Slowly but surely, one at a time I can feel switches clicking ‘off’ in my mind.
Thinking at a tangent for a second, I remember the wife’s father came in for a lot of criticism, over the years from both his immediate family, and from myself because of his ‘cut and run’ attitude to his problems. Regardless of the criticism I’d always understood *why* he did the things he did tho many times his timing seemed a little odd having ‘been there’ myself. Maybe the reason I didn’t do the same was just that I had a higher tolerance level than him. Who knows… either way I got to quite like him before he died.
Still… I wonder sometimes if he and I actually had similar feelings about how our lives were panning out and the (possibly neurotic?) desire to avoid conflict? Maybe we did… and just dealt with it differently?
A while ago while chatting to a patient in a psychiatric ward I once worked in he described how he’d felt as his depression progressed. The analogy he came out with was of a spider sitting in a web caught up and stuck by the glue of its own threads. The only way the spider could free itself was by cutting the threads that tied it… one by one. He said he’d always been scared to play the part of the spider and cut his ties with the result he’d turned his thoughts inward, eventually attempting to kill himself. Sadly, some time after I’d stopped working in the hospital and moved away I heard that in the end he had succeeded.

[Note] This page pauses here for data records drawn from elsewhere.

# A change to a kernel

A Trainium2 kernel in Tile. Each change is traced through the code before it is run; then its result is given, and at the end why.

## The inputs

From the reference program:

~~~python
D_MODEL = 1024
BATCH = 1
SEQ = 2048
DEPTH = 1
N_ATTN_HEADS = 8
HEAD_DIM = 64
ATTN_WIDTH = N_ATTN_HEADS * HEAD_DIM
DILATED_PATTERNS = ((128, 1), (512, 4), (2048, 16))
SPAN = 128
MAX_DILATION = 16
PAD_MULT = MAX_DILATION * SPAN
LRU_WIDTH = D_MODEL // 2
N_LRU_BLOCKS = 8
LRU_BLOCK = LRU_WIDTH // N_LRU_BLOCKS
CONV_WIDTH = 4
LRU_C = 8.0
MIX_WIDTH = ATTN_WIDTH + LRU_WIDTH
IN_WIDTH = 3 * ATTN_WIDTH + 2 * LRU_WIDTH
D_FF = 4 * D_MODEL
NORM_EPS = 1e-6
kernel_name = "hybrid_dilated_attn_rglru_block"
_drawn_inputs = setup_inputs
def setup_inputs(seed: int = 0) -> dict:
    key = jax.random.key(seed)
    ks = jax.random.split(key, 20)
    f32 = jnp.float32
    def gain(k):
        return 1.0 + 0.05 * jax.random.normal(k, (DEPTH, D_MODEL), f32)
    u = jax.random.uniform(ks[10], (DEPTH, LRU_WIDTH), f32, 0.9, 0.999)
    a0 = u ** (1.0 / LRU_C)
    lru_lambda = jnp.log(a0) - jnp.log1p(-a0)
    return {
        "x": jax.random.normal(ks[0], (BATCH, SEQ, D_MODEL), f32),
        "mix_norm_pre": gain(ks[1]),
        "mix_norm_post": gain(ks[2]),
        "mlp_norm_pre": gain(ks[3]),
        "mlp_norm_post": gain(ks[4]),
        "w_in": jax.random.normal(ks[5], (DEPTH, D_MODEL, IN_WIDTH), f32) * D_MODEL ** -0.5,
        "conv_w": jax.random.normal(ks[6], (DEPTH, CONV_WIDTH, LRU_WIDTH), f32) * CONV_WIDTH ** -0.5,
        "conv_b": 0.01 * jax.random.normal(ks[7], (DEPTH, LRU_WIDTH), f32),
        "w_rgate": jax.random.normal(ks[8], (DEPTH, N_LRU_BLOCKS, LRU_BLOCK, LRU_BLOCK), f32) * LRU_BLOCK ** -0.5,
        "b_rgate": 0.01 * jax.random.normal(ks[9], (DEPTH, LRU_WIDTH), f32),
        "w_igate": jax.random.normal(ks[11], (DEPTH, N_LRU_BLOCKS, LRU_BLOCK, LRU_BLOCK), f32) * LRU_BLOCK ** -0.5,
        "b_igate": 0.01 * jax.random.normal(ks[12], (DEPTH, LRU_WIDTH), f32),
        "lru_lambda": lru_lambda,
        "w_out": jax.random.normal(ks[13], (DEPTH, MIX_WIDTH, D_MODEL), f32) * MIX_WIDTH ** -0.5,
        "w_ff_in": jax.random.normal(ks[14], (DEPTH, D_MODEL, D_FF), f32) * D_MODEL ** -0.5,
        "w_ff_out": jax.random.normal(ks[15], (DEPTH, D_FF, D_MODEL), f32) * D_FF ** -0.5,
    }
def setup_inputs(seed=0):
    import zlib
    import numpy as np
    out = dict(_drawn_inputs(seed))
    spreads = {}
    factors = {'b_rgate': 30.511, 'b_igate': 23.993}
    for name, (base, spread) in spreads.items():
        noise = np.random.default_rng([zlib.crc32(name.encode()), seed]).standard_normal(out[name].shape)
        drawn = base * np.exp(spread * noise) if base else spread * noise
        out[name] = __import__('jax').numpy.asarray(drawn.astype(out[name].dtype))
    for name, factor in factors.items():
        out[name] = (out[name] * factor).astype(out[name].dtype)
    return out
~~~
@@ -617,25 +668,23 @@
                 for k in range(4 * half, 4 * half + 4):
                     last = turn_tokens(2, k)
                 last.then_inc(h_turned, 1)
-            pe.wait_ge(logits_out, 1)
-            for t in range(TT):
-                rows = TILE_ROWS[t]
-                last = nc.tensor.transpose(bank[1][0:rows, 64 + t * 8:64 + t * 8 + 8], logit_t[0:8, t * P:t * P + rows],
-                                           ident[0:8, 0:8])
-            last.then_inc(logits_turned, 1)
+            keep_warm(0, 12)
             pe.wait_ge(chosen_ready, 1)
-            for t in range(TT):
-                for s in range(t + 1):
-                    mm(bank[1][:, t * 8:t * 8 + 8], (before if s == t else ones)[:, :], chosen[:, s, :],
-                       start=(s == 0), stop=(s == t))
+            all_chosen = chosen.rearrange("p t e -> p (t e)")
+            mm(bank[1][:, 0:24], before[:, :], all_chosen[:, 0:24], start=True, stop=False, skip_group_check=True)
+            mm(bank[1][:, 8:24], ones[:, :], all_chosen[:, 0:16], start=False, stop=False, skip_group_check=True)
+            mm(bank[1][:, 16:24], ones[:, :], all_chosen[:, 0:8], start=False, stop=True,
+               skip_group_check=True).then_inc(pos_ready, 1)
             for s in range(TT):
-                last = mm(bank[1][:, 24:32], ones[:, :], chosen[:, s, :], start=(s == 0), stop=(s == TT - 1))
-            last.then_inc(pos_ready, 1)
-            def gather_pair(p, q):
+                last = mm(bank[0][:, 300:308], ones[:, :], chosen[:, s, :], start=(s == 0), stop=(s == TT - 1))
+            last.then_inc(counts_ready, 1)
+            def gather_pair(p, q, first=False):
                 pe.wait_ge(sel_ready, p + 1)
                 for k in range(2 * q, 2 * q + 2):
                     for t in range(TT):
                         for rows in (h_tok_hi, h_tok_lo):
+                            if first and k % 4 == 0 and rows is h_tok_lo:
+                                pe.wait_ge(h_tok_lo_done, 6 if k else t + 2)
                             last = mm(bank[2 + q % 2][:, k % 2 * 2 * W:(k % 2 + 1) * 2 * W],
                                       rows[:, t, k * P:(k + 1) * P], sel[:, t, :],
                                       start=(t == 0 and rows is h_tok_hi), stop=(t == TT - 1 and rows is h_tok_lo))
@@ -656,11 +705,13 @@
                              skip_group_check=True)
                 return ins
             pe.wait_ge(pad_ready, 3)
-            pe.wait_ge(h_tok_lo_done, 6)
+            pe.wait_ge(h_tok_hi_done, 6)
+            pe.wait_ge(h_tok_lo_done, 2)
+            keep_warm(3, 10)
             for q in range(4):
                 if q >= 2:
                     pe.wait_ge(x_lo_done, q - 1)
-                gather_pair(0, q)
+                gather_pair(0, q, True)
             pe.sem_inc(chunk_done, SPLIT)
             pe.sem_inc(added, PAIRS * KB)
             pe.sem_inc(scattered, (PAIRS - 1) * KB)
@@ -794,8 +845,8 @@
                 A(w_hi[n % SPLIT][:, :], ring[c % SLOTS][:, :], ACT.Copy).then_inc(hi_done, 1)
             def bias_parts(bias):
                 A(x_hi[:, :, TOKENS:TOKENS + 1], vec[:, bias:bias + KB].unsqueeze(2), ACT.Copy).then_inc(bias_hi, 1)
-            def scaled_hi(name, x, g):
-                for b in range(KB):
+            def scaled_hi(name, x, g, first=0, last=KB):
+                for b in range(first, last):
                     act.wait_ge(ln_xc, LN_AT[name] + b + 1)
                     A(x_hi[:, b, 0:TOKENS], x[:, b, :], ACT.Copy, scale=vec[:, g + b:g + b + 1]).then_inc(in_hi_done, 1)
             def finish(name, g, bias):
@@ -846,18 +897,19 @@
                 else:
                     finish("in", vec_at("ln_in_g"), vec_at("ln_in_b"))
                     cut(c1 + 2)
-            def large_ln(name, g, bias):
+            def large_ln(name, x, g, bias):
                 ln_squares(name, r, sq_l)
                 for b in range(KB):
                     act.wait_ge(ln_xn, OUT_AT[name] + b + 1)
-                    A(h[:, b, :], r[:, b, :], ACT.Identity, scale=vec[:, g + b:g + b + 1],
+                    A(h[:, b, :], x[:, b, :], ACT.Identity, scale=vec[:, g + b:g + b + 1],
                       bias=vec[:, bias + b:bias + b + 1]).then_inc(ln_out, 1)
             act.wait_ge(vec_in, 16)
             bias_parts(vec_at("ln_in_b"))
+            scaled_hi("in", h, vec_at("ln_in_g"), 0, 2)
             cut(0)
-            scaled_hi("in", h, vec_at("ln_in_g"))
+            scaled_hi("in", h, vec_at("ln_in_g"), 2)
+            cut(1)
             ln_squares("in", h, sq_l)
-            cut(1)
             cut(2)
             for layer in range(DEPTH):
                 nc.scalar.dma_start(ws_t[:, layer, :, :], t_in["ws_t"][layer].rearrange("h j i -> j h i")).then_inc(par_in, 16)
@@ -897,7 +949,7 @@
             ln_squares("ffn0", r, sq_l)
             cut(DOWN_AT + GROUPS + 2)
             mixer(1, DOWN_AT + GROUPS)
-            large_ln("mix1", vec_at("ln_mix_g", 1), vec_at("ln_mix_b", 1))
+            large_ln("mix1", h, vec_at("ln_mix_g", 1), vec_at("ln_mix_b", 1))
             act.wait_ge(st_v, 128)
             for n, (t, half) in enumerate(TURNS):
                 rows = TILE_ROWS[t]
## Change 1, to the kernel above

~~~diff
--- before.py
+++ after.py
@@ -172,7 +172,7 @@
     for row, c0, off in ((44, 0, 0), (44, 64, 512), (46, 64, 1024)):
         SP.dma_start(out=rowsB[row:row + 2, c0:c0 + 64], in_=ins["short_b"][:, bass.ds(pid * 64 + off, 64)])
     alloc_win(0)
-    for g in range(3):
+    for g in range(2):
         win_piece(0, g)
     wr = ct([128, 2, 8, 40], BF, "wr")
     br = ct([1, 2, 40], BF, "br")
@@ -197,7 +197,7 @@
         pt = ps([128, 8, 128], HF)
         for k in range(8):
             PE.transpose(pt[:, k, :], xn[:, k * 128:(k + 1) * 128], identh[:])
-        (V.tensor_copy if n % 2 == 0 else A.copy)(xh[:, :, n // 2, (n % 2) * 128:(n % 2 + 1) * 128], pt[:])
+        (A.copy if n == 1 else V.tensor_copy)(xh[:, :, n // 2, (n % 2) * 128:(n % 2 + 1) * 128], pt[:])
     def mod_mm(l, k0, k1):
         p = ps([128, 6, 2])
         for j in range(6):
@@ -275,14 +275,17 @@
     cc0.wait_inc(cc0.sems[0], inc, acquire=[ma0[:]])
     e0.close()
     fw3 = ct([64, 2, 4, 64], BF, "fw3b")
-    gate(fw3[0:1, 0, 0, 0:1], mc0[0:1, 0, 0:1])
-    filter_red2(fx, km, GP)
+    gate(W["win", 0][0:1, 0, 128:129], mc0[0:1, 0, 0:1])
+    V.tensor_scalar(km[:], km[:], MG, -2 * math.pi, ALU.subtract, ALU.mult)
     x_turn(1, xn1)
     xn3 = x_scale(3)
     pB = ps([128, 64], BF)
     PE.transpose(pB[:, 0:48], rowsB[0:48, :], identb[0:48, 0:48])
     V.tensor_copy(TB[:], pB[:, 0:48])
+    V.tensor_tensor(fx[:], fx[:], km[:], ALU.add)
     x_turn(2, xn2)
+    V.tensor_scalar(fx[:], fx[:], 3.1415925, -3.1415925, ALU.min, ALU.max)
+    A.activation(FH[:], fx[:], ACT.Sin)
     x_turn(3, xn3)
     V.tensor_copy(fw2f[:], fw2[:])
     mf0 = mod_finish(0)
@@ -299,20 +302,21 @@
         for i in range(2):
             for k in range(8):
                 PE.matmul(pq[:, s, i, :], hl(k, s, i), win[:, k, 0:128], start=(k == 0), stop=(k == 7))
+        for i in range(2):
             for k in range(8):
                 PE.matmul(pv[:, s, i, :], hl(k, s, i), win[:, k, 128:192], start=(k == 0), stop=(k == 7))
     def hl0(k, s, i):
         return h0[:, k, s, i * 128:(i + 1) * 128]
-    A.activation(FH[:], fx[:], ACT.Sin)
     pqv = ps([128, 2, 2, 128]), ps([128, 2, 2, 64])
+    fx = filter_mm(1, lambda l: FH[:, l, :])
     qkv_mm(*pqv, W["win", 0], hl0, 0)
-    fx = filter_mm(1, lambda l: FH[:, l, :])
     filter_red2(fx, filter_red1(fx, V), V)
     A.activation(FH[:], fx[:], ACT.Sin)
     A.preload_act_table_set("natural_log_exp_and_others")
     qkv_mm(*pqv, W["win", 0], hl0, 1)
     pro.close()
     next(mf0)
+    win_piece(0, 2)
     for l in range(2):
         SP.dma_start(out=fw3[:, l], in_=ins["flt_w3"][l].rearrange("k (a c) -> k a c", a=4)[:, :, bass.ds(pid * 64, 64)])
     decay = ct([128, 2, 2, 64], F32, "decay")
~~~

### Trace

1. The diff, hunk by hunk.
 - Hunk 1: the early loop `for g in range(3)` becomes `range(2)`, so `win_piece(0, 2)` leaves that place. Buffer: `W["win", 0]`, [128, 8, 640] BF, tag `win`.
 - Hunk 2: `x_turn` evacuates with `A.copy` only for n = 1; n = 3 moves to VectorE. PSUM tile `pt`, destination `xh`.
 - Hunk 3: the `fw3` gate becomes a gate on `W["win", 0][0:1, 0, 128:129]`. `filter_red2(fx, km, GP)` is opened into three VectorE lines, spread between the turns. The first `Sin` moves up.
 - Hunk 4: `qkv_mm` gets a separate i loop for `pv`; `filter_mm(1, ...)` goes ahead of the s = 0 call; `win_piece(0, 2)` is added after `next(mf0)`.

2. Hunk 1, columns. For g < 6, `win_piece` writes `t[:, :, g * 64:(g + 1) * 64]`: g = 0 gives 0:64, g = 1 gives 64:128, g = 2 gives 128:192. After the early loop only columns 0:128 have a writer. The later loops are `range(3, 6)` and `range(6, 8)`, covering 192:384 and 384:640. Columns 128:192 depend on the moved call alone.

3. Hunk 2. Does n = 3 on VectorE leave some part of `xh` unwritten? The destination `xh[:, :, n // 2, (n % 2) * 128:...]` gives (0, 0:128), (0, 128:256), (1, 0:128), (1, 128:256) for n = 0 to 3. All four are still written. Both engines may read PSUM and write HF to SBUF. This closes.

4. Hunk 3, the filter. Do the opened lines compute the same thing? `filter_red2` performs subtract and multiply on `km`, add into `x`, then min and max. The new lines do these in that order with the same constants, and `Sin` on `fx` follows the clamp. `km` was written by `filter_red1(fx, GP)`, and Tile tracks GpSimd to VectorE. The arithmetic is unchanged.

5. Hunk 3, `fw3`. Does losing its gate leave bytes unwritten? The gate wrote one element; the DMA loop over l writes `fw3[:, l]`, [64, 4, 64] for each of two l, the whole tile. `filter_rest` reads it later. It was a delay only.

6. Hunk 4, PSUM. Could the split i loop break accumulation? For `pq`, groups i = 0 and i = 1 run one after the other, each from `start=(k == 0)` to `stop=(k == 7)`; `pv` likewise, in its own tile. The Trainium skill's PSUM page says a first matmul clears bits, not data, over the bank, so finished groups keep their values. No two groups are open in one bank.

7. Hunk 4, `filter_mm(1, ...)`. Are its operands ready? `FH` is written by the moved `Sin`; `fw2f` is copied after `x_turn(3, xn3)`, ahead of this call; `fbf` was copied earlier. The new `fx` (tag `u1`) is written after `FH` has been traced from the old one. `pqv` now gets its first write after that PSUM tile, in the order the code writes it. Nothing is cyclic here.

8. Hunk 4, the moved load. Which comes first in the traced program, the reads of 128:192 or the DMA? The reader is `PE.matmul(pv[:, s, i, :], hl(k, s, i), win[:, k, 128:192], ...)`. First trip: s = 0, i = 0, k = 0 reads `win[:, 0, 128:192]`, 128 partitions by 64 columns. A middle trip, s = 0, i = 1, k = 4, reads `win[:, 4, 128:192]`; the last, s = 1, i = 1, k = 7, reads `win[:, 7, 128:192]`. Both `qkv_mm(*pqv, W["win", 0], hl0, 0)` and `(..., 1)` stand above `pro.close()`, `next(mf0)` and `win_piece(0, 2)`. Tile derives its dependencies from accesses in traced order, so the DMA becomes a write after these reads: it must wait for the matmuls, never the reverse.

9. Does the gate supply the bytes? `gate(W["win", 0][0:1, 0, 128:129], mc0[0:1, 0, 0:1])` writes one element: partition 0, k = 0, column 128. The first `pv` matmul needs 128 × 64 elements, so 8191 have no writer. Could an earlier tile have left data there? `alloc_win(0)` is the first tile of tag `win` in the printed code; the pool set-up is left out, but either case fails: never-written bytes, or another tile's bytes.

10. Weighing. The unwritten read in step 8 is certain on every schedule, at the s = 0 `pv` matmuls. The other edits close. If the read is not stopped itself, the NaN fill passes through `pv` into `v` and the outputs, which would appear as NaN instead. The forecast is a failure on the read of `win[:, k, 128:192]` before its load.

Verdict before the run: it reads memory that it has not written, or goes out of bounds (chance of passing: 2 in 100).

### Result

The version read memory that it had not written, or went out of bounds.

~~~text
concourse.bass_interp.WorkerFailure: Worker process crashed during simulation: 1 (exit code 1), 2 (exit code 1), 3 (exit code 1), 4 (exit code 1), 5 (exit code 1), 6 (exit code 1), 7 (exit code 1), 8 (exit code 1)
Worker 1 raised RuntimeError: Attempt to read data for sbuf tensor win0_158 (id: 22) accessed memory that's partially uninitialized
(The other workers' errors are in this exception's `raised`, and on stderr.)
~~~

The point he was trying to make wasn’t lost on me however. He, in common with the father -in-law found there came a time when he had to make the decision between self-preservation and self-destruction. That was the only point of contact…. their choices meant they moved in different directions. The father-in-law to self-preservation, Dave to self-destruction.
Don’t know about spider webs… that analogy gives me the creeps… but I can feel connections and links breaking as switches ‘close’.
Raises all sorts of questions… for which I have, as yet, found no answers!